Yeah, but optimizing for common cases is still something they're working on, 
it seems.  (The perfect being the enemy of the good and all that: but what if 
someone does whip out a soldering iron and hotplug a second sata drive into 
my laptop!  Gotta be prepared...)

> Besides, then you also don't need to map between the sd or sr device and
> the sg device.  You can and should do the generic IO through the sd and
> sr devices nowadays.

Good to know.  So an sg device is for something like a scanner that doesn't 
present a block device?

> > (Sure go
> > for a uuid when there's more than one hard drive.  But please explain to
> > me how a uuid would help if I had two identical DVD burners with no media
> > in them on bootup...)
>
> In case of FireWire drives and several other types of drives (I believe
> also in case of SATA devices) there is a UUID tied to the *drive* too,
> alongside UUIDs of the media.

I can't find it under /sys/block/sda or device under that.  I can find "model" 
and "vendor", but that's about it.  (I can't even get anything to admit it's 
sata vs firewire.  The vendor for the hard drive is "ATA" but the vendor for 
the dvd is "TEAC", and they're both sata devices on the spec sheet...)

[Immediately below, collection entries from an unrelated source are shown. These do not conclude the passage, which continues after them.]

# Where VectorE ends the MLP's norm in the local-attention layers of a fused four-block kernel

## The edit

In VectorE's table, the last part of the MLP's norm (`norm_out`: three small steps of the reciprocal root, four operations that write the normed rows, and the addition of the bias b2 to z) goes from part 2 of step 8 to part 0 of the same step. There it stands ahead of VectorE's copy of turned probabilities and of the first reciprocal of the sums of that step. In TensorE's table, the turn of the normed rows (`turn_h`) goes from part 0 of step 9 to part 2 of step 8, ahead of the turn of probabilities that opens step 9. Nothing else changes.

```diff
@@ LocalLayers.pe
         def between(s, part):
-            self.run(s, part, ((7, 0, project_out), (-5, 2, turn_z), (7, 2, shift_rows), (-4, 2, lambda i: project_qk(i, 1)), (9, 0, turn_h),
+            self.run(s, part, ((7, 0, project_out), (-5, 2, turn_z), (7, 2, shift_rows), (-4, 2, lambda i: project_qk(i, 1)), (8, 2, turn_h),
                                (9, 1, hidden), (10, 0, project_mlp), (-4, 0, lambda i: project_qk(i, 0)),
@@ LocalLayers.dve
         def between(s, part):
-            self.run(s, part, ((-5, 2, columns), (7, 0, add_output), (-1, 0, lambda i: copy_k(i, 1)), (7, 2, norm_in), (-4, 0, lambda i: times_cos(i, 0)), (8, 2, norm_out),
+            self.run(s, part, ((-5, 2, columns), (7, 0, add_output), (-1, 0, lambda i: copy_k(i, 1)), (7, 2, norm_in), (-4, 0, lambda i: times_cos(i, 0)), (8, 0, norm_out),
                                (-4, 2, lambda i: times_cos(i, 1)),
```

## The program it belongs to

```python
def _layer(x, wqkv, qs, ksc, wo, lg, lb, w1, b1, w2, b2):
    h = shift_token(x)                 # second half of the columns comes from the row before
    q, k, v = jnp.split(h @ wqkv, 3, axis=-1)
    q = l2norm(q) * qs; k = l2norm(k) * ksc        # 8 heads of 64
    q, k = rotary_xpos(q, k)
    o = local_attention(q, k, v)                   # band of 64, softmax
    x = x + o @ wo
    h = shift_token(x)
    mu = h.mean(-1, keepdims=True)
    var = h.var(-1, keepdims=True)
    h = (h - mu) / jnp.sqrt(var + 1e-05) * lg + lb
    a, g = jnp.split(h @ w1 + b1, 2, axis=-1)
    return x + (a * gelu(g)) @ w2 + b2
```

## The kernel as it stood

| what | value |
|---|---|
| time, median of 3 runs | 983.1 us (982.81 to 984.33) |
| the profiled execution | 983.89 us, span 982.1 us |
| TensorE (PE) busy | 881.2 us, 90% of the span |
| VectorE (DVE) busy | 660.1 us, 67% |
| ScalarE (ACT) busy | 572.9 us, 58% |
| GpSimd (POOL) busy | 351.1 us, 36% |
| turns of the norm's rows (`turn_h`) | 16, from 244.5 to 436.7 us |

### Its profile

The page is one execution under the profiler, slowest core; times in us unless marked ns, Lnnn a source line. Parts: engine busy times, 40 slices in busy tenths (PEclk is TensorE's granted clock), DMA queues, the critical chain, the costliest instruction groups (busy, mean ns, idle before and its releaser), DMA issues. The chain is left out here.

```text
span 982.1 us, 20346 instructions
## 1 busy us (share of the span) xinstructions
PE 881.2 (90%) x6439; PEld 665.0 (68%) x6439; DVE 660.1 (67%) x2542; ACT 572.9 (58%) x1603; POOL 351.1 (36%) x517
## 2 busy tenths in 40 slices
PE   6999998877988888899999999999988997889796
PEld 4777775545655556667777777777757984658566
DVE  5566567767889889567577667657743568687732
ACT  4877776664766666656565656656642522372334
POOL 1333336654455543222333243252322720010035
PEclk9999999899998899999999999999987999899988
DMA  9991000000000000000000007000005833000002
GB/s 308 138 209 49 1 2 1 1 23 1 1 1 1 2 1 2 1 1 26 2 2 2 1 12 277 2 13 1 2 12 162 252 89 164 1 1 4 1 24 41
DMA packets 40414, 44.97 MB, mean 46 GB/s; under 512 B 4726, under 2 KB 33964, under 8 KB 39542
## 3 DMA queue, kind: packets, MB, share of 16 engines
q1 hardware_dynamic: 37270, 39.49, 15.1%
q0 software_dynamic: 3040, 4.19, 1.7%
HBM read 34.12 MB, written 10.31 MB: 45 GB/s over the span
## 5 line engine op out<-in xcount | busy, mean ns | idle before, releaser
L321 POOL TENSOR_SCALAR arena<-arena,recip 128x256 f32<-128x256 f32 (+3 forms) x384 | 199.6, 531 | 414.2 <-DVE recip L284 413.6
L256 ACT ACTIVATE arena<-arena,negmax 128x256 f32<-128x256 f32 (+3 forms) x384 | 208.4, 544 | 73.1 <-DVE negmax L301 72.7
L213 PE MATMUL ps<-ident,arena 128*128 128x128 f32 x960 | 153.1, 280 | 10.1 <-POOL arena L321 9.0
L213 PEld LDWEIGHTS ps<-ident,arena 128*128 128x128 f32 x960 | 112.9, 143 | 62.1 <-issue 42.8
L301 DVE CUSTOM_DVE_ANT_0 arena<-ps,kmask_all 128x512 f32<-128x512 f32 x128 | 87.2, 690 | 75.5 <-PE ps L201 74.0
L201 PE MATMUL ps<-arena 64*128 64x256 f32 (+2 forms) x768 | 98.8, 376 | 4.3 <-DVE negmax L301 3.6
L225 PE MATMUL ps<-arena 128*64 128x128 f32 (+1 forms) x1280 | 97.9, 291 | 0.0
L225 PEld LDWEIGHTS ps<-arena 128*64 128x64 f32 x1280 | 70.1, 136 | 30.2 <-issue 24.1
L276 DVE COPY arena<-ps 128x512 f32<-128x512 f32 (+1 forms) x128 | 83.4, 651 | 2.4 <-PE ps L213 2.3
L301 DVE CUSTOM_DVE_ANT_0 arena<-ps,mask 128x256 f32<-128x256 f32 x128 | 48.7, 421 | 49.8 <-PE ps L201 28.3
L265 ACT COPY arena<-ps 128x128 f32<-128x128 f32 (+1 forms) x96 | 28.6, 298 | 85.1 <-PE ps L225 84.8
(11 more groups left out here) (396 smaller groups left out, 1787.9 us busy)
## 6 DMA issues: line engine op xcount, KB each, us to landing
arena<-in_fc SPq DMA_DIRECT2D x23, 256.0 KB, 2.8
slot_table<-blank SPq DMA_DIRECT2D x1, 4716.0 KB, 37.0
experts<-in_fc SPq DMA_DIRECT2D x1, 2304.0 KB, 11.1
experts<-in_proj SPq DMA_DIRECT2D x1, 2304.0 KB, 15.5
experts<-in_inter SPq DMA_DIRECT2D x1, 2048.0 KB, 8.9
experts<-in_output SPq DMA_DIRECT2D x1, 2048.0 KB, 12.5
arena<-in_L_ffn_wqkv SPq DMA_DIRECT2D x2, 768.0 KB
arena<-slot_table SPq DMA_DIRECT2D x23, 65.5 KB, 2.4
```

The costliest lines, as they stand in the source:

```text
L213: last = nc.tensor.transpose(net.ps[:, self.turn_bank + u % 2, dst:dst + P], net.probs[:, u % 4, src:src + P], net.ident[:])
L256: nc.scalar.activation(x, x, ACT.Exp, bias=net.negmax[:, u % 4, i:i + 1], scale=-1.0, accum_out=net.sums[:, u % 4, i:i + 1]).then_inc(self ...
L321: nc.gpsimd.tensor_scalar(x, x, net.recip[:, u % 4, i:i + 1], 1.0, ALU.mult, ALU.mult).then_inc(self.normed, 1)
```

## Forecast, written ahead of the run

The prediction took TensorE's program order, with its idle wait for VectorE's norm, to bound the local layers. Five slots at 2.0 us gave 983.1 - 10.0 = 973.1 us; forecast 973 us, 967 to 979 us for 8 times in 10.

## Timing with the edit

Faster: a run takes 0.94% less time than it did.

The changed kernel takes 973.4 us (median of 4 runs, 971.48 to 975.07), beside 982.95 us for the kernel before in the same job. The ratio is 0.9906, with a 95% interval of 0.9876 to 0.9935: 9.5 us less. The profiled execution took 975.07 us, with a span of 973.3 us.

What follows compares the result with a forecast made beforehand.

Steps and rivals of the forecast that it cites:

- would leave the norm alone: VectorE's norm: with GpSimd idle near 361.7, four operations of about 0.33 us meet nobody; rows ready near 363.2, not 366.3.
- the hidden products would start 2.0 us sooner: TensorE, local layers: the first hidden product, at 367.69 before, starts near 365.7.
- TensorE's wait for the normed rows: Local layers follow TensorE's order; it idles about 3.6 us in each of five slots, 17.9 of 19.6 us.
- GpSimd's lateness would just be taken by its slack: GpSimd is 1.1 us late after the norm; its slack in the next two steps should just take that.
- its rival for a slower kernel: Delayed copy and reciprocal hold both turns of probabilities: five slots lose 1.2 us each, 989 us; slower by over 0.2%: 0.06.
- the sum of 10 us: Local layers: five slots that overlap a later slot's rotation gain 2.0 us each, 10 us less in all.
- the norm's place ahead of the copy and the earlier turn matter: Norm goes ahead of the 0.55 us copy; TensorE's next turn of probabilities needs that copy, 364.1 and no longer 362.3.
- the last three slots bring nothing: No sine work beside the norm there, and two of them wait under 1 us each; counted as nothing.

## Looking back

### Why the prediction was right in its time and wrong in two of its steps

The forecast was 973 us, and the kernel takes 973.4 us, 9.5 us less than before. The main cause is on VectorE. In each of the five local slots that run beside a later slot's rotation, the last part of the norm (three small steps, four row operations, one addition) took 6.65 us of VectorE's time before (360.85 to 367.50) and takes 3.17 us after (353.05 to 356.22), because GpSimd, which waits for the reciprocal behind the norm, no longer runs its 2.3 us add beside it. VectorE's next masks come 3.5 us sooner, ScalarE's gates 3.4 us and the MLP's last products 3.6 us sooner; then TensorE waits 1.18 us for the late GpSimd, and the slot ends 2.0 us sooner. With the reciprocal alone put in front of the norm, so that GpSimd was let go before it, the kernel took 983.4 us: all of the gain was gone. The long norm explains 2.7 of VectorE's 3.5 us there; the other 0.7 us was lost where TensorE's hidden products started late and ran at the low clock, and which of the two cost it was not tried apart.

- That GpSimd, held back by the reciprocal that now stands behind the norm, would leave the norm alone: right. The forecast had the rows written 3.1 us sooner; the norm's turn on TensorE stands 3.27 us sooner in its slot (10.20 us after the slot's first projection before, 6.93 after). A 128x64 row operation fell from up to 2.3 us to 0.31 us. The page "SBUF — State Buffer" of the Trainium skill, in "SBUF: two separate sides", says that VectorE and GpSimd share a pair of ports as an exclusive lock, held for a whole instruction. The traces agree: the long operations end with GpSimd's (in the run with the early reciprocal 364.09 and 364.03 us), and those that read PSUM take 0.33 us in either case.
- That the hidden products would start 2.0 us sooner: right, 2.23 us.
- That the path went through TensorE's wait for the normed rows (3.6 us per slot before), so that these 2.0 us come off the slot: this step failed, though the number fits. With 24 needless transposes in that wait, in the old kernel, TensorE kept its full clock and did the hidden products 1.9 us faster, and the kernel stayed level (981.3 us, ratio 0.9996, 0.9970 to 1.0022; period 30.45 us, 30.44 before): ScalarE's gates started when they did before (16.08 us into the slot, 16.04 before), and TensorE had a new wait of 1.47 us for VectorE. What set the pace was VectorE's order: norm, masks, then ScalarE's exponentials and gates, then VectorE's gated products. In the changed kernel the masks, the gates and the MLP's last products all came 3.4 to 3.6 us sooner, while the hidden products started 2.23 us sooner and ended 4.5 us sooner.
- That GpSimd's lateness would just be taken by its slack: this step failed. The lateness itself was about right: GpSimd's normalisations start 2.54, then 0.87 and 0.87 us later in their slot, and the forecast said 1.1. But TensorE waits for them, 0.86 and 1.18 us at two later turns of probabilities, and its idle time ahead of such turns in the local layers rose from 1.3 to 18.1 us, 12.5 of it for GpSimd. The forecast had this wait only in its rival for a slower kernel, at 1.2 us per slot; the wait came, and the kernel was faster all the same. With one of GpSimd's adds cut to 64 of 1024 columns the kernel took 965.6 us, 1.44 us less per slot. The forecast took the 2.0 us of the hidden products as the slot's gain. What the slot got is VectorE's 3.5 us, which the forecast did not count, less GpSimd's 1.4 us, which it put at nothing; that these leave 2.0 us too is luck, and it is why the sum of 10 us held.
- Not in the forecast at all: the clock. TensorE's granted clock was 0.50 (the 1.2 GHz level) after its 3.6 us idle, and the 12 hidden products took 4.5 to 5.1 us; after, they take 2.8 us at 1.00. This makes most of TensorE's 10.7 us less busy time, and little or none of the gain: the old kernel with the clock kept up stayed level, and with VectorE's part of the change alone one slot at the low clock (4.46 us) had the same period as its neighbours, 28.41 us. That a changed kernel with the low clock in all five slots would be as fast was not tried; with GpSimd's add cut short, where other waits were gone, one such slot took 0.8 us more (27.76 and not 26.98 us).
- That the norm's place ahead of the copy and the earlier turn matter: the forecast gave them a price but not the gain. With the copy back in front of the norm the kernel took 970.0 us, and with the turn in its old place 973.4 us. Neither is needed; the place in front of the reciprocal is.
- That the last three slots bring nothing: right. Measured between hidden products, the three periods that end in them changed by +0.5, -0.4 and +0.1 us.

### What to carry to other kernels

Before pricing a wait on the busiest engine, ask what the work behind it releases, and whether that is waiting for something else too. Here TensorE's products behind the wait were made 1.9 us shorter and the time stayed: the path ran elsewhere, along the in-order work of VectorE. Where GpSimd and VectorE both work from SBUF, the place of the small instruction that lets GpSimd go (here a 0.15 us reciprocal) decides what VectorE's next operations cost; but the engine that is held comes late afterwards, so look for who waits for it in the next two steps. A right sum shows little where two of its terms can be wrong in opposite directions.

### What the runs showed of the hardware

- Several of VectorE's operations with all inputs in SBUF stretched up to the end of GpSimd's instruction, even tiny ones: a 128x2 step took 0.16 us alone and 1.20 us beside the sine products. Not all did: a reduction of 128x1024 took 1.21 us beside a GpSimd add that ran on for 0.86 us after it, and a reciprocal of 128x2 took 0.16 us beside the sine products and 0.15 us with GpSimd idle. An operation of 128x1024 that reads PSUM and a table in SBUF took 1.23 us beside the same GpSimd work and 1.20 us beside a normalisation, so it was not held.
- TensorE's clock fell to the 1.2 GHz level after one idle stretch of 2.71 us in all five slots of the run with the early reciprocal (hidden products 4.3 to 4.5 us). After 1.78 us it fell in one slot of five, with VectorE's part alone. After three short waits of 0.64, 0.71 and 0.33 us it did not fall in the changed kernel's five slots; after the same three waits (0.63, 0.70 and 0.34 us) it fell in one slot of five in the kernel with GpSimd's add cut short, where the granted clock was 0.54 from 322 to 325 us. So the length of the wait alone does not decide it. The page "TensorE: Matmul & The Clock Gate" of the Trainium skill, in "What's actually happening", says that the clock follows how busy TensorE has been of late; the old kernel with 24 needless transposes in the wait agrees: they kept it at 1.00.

> > B) This particular device can't move without a screwdriver, and you can't
> > add another sata drive to this laptop without a soldering iron.
>
> And how is software supposed to know that?

Well, if all else fails I can tell it at install time.  (Well, re-install time 
in this case.  This is one of those Dell machines that comes pre-imaged with 
Linux, but they put a 32 bit version on a machine with a 64 bit processor.  
Haven't gotten around to reinstalling yet.)

However, for some common types of hardware like ATA and SATA, "not moving" is 
the default case.  There are such things as external SATA enclosures, but 
they're A) few and far between, B) technically different hardware often 
throwing in the towel and slapping USB on the external drive, ala:
http://www.cooldrives.com/sata-enclosure.html

In 99.x% of systems with SATA hard drives, said drives are sealed inside the 
machine, whether it's a laptop or a server.  USB can move around between 
boots (or with the power on) as a matter of course, but SATA really isn't 
designed for that or expected to do that.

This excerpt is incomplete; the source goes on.